Excerpts from a dataset:
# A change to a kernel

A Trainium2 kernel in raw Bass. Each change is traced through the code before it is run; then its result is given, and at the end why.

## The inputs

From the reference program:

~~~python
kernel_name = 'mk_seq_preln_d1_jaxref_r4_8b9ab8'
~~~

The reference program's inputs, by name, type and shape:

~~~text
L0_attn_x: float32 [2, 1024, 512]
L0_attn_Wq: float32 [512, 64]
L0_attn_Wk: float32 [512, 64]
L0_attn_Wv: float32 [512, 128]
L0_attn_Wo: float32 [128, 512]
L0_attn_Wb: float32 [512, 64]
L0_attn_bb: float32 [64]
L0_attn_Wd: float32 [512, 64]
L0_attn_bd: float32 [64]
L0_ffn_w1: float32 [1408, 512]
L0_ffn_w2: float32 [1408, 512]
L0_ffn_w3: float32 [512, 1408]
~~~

● REQUIREMENT: Check each line of the entries, and copy the ones that contain "program".

● ANSWER TO THIS TASK:
From the reference program:
The reference program's inputs, by name, type and shape:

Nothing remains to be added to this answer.